Required work. In the records below, find every line with the word "SLAG" and copy it.

Extracted information.
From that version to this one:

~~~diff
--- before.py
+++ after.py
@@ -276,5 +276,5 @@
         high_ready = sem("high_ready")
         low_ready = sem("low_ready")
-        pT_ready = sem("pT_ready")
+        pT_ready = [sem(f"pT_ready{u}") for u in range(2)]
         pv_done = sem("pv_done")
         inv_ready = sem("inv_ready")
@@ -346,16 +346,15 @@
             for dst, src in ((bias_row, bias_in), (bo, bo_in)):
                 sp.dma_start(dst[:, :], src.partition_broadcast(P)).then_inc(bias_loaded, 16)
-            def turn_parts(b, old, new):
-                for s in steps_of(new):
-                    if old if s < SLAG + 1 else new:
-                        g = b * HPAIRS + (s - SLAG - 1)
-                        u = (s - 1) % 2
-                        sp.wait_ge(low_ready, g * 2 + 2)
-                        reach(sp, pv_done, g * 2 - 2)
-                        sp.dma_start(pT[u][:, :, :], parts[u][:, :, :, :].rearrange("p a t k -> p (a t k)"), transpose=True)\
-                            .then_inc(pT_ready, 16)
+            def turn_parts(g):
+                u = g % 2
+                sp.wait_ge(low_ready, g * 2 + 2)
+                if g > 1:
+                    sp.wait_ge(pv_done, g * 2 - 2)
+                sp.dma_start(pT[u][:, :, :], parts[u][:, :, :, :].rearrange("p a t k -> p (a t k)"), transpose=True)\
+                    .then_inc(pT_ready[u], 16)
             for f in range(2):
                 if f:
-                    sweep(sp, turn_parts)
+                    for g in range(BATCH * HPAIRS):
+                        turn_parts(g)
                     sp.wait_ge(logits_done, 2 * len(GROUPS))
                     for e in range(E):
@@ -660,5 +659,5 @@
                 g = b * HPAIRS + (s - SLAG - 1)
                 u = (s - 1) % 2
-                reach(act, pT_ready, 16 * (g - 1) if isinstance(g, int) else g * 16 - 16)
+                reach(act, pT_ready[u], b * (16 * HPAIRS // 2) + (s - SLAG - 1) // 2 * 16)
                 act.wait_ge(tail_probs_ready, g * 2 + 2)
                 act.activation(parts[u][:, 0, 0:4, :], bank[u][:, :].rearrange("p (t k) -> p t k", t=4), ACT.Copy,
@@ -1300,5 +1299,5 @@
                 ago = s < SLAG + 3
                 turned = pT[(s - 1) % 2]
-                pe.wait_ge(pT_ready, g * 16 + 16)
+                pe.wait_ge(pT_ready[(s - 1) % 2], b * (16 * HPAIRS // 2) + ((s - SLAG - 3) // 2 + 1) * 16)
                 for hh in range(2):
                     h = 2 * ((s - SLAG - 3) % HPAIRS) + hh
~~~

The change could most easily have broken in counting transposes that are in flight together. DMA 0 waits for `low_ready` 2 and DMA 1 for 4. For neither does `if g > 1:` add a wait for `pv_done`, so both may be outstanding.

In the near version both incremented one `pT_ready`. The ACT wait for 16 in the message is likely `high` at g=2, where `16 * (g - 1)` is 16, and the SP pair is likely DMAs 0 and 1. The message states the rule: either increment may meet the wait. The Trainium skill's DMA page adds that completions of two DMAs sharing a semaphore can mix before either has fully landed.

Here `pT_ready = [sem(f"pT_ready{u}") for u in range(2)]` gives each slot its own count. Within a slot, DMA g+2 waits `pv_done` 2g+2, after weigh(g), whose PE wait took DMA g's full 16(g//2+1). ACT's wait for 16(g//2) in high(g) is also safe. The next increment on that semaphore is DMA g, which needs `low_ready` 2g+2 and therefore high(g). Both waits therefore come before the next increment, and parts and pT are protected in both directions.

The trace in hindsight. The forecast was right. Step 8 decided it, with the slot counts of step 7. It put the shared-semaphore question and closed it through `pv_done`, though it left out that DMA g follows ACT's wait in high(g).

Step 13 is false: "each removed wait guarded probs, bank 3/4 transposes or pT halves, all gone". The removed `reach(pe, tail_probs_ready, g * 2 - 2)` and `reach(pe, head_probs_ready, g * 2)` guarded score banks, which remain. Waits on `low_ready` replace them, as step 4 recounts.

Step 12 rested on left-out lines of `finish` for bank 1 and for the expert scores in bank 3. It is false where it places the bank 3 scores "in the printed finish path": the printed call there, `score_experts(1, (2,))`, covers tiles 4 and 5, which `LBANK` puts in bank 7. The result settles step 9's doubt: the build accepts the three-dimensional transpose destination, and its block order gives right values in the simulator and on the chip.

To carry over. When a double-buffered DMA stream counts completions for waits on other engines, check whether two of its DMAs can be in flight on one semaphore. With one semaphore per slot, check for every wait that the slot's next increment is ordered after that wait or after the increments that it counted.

==

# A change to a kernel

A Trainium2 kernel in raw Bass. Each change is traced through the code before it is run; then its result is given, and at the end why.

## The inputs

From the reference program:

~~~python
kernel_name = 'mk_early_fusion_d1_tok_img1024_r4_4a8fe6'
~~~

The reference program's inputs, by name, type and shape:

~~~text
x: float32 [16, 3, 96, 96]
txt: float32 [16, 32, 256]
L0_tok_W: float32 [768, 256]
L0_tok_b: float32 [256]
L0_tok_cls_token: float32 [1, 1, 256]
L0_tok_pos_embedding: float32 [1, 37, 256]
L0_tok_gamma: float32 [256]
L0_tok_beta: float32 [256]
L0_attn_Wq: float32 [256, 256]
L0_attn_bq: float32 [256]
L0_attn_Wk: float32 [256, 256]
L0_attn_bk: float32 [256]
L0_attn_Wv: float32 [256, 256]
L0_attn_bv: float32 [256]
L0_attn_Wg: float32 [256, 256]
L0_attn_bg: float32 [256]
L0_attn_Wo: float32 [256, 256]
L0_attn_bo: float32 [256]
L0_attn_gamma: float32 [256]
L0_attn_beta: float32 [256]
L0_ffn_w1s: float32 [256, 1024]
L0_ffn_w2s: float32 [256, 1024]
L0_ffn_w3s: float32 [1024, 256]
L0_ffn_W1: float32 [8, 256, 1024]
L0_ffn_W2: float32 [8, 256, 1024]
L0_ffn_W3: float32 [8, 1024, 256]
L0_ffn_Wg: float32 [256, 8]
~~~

Exercise result.
-                    if old if s < SLAG + 1 else new:
-                        g = b * HPAIRS + (s - SLAG - 1)
                 g = b * HPAIRS + (s - SLAG - 1)
+                reach(act, pT_ready[u], b * (16 * HPAIRS // 2) + (s - SLAG - 1) // 2 * 16)
                 ago = s < SLAG + 3
+                pe.wait_ge(pT_ready[(s - 1) % 2], b * (16 * HPAIRS // 2) + ((s - SLAG - 3) // 2 + 1) * 16)
                     h = 2 * ((s - SLAG - 3) % HPAIRS) + hh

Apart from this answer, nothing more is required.